The star's trailer was as secure as Hester's prison cell. The windows were too small for anyone save Ben to crawl through. But they did open. Faith went to first one, then another, systematically shouting for help.
It was no use. The trailer was too far from the other buildings. Unless someone expressly came to get Evelyn, there was no way Faith could be heard. And no one would come. Without the car, it would be assumed Evelyn had returned to the house after getting the director's message that she wasn't needed that day. What's more—no one would miss Cornelia. However much she exalted her role, it was not critical. Faith's own staff would be long gone by now and it would be hours before she was expected at home. Cornelia opened her eyes.
“Faith, I think I can get up. I'm certain I should go to a doctor and have some stitches put in. It's been dear of you to take care of me like this." But, implied Ms. Stuyvesant, let's get the show on the road.
“We can't. She's locked us in.

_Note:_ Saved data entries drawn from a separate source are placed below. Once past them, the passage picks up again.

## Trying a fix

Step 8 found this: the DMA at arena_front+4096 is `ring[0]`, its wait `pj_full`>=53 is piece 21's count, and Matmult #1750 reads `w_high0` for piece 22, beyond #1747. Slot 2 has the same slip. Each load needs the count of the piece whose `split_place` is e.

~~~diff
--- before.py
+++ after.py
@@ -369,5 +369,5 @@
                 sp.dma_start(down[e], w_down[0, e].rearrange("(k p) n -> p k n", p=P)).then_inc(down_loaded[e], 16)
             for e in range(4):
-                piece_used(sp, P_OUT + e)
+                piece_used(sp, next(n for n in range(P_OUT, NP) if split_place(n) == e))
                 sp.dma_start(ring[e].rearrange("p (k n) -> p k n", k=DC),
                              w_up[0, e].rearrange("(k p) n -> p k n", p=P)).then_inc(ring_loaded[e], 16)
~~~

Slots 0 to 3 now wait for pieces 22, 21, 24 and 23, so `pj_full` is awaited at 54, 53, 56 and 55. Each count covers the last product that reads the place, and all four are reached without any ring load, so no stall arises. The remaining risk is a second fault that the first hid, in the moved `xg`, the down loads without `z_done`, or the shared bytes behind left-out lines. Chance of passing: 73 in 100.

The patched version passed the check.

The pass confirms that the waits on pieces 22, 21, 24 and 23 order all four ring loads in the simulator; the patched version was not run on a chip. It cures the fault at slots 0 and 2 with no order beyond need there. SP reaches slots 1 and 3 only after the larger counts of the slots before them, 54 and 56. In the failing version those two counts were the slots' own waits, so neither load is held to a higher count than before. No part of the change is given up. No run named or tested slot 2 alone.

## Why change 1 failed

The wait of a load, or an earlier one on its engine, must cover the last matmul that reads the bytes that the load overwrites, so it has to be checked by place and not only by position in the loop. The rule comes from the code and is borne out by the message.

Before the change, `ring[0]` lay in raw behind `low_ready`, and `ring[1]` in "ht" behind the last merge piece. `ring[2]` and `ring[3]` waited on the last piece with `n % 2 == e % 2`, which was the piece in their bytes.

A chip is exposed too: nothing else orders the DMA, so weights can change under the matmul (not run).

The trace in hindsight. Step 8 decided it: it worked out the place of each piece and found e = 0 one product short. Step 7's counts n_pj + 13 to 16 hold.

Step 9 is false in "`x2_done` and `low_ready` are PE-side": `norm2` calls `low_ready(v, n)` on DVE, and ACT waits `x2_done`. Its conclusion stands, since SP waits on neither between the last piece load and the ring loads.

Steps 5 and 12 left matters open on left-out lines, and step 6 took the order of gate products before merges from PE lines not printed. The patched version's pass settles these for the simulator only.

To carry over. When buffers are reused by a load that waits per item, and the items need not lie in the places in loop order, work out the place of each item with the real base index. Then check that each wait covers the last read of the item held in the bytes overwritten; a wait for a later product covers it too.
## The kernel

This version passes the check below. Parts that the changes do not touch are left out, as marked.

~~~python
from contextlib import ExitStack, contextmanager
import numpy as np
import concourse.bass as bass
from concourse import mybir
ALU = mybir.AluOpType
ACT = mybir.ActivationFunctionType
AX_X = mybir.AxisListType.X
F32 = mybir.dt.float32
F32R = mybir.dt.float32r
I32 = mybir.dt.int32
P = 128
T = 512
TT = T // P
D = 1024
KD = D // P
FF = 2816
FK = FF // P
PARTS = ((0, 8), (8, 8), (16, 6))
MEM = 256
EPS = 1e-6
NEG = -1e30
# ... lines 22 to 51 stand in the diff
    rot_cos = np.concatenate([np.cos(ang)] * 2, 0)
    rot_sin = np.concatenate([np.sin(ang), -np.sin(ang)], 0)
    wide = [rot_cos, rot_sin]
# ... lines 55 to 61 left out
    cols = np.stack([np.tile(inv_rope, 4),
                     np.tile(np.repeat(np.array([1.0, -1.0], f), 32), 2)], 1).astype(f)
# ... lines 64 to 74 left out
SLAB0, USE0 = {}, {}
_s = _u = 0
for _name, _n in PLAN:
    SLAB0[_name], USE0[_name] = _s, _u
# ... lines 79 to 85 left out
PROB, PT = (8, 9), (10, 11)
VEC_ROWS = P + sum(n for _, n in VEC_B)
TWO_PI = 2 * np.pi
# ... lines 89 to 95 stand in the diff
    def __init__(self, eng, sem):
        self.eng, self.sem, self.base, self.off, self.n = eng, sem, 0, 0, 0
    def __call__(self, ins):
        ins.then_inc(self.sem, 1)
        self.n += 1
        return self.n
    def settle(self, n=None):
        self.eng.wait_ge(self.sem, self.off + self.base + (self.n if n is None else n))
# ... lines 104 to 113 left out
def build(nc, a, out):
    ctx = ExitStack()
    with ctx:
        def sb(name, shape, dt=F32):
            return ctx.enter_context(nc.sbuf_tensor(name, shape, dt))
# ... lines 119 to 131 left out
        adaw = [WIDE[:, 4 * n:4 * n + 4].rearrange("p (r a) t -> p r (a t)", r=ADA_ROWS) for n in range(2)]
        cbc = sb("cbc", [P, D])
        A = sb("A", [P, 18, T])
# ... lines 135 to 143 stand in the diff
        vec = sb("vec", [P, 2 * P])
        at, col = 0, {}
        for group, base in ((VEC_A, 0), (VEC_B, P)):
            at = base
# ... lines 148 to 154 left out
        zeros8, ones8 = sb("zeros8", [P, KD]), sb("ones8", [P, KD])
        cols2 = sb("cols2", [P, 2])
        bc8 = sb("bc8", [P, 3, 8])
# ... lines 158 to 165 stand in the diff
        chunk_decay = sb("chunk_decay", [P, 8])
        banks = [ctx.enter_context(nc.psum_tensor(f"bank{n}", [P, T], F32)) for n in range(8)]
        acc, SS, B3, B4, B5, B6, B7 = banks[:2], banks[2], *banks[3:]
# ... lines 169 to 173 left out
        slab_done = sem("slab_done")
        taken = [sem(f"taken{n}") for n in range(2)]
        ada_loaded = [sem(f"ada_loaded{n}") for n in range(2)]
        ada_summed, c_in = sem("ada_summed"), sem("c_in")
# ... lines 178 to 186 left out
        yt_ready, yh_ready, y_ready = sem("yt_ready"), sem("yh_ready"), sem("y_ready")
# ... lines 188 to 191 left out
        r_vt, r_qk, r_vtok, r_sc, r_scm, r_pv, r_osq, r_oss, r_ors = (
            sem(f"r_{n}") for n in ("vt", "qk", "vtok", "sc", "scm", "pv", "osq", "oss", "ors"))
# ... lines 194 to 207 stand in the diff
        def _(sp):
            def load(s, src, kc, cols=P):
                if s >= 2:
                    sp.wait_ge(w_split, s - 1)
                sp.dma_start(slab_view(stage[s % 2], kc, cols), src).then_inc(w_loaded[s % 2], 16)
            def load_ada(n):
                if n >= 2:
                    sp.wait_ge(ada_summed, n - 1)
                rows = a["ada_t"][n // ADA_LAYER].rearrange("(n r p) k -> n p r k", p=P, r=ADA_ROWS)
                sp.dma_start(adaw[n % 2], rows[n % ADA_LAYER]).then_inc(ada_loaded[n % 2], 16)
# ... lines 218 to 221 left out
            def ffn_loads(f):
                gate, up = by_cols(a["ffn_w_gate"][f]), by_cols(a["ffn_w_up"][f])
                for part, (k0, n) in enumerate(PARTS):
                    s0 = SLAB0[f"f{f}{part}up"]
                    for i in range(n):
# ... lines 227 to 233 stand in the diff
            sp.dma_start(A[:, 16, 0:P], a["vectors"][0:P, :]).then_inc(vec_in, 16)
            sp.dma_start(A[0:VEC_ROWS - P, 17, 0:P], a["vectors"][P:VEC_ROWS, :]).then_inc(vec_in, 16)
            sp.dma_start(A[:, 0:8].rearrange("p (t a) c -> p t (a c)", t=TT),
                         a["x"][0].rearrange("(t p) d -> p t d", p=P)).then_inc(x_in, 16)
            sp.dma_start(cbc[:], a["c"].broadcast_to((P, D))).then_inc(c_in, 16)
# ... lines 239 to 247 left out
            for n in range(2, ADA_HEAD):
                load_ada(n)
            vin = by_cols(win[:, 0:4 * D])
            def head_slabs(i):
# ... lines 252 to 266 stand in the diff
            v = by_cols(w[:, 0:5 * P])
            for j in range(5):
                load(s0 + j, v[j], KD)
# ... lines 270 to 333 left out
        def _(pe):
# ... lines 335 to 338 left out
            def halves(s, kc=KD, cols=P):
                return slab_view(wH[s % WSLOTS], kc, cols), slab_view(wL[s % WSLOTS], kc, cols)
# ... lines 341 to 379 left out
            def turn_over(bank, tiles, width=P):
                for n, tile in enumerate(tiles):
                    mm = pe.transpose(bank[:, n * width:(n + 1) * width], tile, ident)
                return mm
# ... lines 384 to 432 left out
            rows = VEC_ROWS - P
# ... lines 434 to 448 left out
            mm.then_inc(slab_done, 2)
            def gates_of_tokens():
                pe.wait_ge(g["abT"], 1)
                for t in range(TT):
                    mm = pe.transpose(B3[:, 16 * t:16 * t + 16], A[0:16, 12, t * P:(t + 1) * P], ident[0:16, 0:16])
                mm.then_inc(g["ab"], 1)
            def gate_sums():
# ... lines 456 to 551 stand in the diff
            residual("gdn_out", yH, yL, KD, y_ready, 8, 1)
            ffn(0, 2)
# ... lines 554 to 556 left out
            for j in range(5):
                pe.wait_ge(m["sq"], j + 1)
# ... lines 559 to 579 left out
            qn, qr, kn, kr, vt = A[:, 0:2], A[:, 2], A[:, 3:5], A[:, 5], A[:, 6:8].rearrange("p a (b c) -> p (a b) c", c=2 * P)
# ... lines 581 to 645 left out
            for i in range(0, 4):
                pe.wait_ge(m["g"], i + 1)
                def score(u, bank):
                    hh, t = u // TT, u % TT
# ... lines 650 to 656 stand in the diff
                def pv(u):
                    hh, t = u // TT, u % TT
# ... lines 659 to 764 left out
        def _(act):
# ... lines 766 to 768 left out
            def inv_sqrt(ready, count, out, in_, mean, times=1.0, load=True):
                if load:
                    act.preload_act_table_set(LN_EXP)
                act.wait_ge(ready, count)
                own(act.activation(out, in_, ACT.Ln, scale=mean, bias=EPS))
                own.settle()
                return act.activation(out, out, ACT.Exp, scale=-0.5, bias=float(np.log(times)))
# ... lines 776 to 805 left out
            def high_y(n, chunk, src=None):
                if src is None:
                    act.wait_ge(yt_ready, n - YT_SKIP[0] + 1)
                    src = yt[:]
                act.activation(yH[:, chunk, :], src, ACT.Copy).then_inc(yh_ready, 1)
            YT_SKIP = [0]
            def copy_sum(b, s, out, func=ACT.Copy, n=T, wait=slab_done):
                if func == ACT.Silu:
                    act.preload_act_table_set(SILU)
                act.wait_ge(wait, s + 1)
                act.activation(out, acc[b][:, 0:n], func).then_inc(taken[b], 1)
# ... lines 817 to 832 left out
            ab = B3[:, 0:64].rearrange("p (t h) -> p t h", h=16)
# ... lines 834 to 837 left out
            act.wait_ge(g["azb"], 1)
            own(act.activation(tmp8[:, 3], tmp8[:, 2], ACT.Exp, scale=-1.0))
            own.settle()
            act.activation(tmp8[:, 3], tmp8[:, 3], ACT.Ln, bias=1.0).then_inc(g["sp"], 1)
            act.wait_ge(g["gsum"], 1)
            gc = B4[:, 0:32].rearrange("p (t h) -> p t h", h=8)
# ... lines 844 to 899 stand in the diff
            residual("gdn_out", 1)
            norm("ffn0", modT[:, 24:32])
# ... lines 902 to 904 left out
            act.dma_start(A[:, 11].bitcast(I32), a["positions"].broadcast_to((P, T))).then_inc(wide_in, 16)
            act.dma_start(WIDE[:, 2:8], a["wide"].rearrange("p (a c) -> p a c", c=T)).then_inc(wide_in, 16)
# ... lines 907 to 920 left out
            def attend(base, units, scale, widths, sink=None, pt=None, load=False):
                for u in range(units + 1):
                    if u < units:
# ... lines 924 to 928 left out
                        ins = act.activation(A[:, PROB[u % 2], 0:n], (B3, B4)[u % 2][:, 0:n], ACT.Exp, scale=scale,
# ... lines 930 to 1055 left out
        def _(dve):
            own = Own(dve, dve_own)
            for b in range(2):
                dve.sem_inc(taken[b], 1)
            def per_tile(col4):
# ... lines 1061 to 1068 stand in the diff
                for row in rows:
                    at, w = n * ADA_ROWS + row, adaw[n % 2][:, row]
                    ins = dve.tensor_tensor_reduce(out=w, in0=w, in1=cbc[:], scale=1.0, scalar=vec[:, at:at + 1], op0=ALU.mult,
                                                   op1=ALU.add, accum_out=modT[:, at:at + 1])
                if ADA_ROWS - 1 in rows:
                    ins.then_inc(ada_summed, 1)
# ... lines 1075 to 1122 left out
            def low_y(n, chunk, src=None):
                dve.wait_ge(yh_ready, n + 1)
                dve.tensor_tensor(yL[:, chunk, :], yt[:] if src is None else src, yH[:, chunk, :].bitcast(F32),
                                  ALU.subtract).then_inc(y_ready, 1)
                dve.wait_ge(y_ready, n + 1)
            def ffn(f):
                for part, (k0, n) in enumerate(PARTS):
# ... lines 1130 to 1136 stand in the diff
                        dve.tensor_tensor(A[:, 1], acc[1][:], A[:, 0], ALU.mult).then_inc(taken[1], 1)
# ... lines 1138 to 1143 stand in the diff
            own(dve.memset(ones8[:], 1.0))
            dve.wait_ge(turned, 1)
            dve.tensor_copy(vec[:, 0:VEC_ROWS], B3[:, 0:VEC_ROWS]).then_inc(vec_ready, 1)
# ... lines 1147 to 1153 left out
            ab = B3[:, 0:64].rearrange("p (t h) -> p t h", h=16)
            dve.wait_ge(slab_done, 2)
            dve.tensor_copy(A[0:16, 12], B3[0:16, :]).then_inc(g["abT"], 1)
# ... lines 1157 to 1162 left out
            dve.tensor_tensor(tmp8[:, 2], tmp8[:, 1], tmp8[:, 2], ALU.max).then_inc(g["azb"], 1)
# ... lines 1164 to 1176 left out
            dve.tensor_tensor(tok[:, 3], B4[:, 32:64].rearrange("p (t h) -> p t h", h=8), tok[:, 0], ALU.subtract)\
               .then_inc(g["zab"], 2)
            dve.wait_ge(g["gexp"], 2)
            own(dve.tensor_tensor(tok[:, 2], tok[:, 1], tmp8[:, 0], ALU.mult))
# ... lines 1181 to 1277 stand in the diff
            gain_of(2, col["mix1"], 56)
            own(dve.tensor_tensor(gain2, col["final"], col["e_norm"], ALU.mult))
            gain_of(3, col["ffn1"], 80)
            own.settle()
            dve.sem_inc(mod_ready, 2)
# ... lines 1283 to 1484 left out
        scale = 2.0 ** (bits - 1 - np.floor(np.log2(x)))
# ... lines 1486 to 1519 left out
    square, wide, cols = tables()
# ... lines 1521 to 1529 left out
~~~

No one is going to hear me from here, so it's pointless to shout. Plus, my crew has gone. I stayed behind to do some last-minute things. Face it—we're stuck.”
Cornelia burst into tears. Faith had seen her maddeningly happy, in a temper, miffed, but never crying. Corny turned out to be one of the noisy, gloppy kind. Soon her sobs were hiccups and her nose began to run. Faith shoved some tissues in her old chum's hand to stem the tide. It had to be over Max. But it wasn't.
“You're being so good to me and I've been so rotten to you," Cornelia gasped.